Metro

Numbers show increased weapons busts at NYC schools

They’re armed and ready — for class.

Weapons busts in city schools hit a five-year high in 2018 and have spiked by 26% since 2014, according to a Post analysis of state data.

A total of 2,903 “dangerous instruments” were intercepted across all five boroughs during the 2017-2018 academic year, up sharply from 2,292 in 2013-2014, the figures show.

“This needs to be a wake-up call,” said Greg Floyd, president of the school safety agents union and a vocal critic of Mayor Bill de Blasio’s school discipline policies.

“More children are bringing weapons to school and here we have the numbers. They know others are bringing them so they are bringing their own to protect themselves.”

Asked to comment on the sharp increase in weaponry being found at schools, the Department of Education insisted the numbers reflected improved enforcement. While the number of metal detectors at school entrances fluctuates, the total usually hovers around 90 system-wide, according to the DOE.

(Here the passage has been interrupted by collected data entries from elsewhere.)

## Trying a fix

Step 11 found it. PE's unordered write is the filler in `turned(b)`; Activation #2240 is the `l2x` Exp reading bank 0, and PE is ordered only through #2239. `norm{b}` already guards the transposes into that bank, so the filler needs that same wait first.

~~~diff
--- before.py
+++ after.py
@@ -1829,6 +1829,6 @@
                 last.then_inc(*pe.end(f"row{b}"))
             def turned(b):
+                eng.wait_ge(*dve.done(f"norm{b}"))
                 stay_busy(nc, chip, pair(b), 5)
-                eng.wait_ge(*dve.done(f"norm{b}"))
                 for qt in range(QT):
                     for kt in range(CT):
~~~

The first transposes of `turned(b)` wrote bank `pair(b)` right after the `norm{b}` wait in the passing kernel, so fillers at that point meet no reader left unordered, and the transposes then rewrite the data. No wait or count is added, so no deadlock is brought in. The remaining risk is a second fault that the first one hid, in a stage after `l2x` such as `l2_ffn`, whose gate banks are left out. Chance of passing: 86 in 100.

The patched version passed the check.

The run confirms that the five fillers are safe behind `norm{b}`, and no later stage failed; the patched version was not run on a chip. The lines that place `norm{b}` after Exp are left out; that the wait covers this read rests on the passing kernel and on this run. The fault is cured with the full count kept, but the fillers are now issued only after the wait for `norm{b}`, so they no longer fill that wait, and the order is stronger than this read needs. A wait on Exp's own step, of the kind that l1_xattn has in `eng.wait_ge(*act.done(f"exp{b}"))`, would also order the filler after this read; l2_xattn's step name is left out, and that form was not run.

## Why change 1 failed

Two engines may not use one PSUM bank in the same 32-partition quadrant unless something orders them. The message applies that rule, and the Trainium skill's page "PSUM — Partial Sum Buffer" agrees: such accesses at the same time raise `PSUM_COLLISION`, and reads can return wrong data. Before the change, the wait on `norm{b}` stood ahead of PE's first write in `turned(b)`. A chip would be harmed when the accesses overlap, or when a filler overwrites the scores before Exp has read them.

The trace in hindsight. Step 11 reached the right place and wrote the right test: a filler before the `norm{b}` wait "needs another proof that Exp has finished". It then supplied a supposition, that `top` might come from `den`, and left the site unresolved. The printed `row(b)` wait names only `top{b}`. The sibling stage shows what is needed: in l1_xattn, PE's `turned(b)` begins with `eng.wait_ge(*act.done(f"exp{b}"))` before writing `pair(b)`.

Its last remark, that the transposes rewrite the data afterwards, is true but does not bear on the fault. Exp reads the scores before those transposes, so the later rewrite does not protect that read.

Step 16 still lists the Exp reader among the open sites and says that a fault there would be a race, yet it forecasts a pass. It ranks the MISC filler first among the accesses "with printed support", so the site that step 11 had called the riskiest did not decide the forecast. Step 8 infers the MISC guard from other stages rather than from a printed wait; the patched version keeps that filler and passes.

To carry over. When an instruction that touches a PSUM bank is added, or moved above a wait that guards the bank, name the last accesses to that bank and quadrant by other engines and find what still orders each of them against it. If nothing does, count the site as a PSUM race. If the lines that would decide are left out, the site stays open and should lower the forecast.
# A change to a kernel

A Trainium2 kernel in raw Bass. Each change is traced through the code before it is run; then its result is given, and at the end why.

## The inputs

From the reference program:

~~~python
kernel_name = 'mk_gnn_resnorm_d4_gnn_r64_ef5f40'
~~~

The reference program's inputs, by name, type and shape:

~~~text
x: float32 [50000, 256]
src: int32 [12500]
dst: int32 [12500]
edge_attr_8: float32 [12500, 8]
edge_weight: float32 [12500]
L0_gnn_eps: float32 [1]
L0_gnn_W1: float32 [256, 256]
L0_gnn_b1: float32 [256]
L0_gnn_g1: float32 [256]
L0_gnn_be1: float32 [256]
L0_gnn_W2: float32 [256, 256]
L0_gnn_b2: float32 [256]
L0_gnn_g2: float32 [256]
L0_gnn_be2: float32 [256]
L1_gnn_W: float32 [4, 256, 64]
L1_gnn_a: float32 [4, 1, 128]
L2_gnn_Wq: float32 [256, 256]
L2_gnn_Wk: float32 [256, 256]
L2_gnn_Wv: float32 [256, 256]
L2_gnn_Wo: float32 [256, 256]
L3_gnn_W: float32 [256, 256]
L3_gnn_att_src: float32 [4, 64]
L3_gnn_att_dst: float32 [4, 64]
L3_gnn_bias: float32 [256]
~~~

But Floyd cited the surge in gun and knife confiscations to call for more detectors at the city’s roughly 1,300 school buildings.

Some 997 of the 2,903 weapons seized, or 34%, were discovered by metal detectors, the data shows.

Scanner critics argue that they acclimatize kids to punitive environments.

Twenty schools had at least 10 weapons seized during the 2017-’18 school year — a list that includes Brooklyn Tech, a top specialized high school. According to the data, 16 weapons were taken from students inside the nation’s largest high school, which has a student body of nearly 6,000.

Brooklyn Tech had just 12 weapons busts over the prior four years combined, the numbers show. Another top high school, Edward R. Murrow in Midwood, logged 11 confiscations.

Frederick Douglas Academy HS in Manhattan had the most weapons busts in the city last year with 24 — after logging just 11 over the prior four years combined.

Metropolitan HS in Bronx was next on the list with 20 seizures and Brooklyn’s Progress HS for Professional Careers had 18.

DeWitt Clinton in The Bronx, one of de Blasio’s Renewal program participants, logged 17 weapons incidents last year.

The new numbers come amid a brewing confrontation over control of school safety.

City Councilman Mark Treyger and others have questioned the NYPD’s stewardship of school safety agents and have broached the possibility of giving the DOE more oversight.

Floyd has staunchly opposed that approach, arguing that it would lead to less transparency.